• YOUR INSTRUCTIONS:
Find all the lines in the material below with the word "over", and copy them.

• INPUT:
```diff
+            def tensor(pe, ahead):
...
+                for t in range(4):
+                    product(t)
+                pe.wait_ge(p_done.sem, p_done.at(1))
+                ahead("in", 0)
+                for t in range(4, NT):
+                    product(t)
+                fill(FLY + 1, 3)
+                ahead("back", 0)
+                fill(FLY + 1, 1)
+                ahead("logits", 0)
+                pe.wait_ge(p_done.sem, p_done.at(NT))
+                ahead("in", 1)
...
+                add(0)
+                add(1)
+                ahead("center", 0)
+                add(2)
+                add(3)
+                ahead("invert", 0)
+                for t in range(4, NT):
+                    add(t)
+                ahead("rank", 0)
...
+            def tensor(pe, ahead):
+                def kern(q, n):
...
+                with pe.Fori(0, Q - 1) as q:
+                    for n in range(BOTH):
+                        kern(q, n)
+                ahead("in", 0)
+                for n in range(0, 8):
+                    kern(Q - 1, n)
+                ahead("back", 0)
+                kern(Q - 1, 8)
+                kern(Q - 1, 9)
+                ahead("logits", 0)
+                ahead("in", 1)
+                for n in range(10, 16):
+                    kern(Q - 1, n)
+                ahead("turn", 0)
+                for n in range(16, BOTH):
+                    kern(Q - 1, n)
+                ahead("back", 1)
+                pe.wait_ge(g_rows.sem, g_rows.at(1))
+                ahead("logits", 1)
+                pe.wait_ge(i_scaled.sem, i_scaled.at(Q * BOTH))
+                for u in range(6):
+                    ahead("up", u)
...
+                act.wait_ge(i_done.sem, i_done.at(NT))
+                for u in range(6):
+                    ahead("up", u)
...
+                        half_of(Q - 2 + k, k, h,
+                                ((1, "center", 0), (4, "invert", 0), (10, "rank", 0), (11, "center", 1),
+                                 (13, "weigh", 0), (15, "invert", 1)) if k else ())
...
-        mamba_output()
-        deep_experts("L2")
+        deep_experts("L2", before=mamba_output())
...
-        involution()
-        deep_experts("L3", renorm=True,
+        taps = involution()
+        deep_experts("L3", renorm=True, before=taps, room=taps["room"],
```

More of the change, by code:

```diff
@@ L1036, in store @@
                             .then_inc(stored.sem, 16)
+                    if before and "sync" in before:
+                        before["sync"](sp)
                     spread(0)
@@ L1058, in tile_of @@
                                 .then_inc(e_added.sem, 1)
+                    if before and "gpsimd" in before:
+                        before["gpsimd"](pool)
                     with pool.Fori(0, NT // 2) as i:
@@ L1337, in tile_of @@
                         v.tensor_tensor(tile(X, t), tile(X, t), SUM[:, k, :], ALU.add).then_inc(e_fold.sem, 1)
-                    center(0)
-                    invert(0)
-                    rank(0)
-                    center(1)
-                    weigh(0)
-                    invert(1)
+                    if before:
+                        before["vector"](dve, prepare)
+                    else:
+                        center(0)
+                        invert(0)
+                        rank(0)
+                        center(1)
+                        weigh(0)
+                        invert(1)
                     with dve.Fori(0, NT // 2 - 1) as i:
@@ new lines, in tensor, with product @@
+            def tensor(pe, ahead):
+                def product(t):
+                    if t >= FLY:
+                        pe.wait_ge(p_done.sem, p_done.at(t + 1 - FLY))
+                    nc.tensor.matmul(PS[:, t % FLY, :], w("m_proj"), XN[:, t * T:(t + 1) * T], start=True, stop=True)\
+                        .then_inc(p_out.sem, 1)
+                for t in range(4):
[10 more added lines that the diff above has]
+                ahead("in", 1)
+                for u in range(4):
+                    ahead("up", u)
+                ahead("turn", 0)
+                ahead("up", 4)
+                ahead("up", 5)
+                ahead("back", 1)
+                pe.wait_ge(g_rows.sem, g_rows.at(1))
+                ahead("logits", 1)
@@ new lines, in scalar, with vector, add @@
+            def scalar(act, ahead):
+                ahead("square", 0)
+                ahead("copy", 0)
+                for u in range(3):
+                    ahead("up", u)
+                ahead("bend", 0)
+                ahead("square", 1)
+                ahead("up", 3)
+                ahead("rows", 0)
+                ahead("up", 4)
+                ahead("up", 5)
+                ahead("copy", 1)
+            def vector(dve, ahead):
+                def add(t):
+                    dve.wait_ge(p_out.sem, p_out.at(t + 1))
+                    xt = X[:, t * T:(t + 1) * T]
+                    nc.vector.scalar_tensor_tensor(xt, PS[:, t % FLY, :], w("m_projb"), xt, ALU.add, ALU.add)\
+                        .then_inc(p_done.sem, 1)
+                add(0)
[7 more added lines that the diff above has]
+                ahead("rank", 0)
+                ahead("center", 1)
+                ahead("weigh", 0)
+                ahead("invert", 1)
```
==
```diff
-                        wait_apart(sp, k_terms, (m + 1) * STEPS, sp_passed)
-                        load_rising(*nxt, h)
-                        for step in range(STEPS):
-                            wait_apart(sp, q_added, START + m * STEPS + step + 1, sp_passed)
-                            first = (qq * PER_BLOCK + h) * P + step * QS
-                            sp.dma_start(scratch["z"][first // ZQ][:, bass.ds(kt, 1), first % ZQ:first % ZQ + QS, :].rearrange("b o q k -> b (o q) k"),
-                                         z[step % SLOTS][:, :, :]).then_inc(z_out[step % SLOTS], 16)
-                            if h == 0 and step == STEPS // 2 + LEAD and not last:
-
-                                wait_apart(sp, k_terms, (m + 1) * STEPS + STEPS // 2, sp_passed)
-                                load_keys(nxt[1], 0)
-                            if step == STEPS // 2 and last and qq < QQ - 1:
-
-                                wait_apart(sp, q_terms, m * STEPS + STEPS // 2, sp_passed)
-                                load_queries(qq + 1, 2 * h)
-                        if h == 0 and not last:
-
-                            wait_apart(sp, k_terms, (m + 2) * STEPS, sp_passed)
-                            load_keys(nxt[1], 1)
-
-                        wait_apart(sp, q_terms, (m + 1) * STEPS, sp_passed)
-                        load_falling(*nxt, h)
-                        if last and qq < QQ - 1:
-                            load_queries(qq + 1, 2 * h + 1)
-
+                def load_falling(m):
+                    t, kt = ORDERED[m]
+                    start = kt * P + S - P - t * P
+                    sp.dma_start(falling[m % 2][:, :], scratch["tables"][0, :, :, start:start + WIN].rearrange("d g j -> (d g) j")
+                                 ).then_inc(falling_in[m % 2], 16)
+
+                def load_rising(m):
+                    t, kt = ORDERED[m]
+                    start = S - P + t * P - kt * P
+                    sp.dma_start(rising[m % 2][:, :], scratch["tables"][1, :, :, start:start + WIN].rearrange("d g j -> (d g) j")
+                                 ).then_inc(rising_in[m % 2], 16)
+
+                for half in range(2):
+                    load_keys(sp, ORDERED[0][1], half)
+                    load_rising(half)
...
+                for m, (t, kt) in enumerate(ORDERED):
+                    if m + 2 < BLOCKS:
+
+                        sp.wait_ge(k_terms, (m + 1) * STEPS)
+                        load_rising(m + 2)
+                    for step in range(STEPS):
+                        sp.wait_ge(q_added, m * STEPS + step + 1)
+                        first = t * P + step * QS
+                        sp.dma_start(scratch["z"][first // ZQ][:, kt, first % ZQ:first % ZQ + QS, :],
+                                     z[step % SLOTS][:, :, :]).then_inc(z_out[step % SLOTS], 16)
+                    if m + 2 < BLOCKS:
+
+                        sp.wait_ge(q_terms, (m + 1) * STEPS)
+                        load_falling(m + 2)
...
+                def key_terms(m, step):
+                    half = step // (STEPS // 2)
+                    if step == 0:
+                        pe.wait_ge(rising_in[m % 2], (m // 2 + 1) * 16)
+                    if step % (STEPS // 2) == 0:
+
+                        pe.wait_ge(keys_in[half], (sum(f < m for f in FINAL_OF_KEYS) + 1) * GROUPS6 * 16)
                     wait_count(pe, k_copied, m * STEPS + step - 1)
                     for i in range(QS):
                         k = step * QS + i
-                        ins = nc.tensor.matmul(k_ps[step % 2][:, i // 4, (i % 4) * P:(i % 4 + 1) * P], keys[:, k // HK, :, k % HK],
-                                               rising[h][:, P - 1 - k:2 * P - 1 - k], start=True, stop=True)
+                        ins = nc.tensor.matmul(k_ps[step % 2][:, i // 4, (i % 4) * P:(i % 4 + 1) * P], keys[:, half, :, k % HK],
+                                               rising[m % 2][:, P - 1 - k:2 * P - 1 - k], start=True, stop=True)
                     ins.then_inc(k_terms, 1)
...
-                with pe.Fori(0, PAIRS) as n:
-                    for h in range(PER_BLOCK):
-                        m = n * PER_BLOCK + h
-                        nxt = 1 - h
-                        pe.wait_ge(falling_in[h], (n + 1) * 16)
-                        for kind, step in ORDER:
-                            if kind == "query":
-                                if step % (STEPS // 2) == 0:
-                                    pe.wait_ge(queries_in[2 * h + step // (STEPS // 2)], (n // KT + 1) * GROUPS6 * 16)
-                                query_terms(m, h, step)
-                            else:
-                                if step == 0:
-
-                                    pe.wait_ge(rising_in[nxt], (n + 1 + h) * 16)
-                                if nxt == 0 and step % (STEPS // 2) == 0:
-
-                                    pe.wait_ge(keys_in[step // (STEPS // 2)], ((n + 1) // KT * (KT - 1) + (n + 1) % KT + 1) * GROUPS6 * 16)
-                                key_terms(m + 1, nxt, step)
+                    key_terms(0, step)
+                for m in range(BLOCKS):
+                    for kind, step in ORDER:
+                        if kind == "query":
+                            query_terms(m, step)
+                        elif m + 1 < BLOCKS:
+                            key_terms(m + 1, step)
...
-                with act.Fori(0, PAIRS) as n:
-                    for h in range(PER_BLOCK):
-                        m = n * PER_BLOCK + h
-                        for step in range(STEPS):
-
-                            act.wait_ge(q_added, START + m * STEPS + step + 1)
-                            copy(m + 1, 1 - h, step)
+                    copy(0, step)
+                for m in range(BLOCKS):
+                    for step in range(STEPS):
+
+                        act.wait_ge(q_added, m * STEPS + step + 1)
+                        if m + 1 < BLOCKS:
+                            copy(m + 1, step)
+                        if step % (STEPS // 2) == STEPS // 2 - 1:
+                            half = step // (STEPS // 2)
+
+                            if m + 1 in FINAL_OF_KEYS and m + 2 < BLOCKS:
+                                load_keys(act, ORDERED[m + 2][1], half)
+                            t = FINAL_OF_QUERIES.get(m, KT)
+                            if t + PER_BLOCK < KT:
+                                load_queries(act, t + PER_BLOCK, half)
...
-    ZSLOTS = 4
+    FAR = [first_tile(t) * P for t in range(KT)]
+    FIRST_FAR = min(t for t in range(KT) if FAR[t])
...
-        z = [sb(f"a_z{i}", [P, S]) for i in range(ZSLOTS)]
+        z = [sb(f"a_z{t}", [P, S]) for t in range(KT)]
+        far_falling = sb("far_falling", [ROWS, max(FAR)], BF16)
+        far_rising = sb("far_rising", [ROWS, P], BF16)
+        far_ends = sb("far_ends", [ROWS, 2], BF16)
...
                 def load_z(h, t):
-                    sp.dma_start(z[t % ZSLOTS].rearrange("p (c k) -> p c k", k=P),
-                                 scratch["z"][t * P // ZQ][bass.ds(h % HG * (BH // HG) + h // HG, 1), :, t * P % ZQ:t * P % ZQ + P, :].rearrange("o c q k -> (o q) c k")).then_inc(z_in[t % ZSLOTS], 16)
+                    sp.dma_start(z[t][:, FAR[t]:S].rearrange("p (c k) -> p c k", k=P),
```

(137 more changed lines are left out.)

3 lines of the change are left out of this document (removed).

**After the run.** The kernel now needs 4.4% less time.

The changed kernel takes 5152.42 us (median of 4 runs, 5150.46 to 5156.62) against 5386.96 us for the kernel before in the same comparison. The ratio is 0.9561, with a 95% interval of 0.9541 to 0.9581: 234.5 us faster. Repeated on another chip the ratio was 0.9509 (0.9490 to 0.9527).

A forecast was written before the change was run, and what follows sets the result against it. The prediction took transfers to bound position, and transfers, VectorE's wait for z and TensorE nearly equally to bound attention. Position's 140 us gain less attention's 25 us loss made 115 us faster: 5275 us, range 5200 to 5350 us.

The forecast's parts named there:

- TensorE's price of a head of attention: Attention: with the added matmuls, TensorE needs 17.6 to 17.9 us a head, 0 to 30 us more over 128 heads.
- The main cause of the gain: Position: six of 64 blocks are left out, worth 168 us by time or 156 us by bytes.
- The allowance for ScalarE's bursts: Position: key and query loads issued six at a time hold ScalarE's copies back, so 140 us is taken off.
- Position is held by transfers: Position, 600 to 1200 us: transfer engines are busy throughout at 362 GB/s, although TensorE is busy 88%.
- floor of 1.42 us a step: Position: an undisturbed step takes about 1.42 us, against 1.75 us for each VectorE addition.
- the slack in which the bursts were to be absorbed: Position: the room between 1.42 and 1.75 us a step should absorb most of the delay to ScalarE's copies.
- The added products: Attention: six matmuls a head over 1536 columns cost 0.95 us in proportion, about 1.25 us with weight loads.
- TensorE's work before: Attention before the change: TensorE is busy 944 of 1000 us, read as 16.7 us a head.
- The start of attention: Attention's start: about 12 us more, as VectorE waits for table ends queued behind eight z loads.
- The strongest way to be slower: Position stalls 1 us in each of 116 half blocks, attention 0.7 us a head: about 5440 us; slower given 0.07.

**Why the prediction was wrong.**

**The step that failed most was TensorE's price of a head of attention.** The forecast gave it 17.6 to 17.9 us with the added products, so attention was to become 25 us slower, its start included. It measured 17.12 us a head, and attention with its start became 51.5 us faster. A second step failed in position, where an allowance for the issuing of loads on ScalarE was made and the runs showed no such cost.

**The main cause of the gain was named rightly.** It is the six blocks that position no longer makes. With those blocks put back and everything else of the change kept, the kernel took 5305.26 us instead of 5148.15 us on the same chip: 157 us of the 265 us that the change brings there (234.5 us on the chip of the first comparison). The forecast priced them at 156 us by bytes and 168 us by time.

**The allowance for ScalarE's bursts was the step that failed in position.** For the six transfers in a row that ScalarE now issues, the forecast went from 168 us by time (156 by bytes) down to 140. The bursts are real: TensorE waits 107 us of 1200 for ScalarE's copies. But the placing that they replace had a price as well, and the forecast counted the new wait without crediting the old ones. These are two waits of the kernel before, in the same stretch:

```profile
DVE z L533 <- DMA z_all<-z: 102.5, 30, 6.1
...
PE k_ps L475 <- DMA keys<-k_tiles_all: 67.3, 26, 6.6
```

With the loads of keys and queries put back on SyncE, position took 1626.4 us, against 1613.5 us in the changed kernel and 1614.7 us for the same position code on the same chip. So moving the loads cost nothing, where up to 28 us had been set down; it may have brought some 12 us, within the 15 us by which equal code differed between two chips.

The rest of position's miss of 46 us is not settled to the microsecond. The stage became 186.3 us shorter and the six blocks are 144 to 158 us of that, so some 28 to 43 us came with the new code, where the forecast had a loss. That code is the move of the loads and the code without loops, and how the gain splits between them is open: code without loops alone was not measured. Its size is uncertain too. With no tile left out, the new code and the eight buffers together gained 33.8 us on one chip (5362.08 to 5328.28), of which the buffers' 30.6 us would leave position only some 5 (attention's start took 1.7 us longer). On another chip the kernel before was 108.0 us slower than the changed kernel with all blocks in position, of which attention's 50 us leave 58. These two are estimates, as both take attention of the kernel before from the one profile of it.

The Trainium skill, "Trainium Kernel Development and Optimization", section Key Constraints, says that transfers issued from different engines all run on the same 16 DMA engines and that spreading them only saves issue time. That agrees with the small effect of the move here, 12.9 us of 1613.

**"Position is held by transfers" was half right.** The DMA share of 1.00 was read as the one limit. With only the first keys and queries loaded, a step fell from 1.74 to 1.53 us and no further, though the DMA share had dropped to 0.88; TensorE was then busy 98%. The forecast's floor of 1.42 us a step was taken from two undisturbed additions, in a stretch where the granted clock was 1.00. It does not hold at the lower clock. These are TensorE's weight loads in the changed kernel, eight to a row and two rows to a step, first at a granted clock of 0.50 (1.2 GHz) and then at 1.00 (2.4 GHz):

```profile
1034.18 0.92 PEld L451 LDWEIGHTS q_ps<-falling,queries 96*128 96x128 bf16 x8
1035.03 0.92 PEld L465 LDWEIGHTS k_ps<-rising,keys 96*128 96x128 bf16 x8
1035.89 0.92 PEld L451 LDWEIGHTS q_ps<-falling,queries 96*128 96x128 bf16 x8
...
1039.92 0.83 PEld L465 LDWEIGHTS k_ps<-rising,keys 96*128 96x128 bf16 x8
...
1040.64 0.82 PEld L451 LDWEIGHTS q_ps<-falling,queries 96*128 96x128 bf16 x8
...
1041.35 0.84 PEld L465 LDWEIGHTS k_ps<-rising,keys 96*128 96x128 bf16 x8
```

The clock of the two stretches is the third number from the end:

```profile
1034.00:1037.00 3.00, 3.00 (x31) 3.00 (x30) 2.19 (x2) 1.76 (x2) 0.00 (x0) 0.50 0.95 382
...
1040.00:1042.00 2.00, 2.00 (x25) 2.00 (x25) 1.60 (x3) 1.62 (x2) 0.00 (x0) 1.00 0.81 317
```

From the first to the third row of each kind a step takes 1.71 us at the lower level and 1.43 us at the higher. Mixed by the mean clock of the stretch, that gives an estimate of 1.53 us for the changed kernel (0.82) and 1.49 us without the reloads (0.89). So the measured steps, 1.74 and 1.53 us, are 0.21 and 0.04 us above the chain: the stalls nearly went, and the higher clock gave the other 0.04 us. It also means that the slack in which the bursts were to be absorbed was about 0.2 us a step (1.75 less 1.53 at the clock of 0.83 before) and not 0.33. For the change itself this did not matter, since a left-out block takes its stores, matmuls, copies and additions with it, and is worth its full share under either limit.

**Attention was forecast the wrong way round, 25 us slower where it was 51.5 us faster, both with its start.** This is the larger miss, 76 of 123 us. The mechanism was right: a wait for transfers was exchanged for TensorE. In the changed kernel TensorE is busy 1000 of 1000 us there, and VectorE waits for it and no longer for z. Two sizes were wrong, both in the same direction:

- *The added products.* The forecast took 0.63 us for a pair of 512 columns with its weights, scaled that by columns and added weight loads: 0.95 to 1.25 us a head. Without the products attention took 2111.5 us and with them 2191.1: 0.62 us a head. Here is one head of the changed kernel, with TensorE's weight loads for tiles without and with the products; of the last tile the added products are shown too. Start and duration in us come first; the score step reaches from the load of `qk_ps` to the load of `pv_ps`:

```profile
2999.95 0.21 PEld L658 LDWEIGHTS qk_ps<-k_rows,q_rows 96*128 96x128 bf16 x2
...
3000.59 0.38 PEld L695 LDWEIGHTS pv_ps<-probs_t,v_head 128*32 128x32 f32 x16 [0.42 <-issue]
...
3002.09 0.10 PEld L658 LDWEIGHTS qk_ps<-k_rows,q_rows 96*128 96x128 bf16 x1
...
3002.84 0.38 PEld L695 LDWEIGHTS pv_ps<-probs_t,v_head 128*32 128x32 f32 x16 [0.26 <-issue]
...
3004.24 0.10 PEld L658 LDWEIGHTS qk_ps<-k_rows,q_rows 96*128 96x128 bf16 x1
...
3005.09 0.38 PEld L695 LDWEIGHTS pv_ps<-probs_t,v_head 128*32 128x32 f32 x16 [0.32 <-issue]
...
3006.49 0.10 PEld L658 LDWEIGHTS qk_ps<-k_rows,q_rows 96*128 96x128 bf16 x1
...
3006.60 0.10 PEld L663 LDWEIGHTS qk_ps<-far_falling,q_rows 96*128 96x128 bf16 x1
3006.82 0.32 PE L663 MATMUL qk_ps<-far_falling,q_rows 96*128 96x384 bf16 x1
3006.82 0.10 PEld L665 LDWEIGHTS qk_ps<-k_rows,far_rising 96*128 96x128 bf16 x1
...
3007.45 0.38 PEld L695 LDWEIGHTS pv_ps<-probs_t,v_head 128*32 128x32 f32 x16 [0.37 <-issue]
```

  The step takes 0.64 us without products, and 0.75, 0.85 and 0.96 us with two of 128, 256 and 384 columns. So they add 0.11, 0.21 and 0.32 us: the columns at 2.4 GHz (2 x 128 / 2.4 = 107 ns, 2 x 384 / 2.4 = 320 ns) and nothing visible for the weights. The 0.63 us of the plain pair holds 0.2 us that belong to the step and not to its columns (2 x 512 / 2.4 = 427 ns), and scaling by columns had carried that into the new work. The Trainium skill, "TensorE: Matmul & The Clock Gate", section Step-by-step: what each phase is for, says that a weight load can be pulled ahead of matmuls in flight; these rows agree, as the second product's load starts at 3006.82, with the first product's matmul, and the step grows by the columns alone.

• EXERCISE RESULT:
- TensorE's price of a head of attention: Attention: with the added matmuls, TensorE needs 17.6 to 17.9 us a head, 0 to 30 us more over 128 heads.
- The added products: Attention: six matmuls a head over 1536 columns cost 0.95 us in proportion, about 1.25 us with weight loads.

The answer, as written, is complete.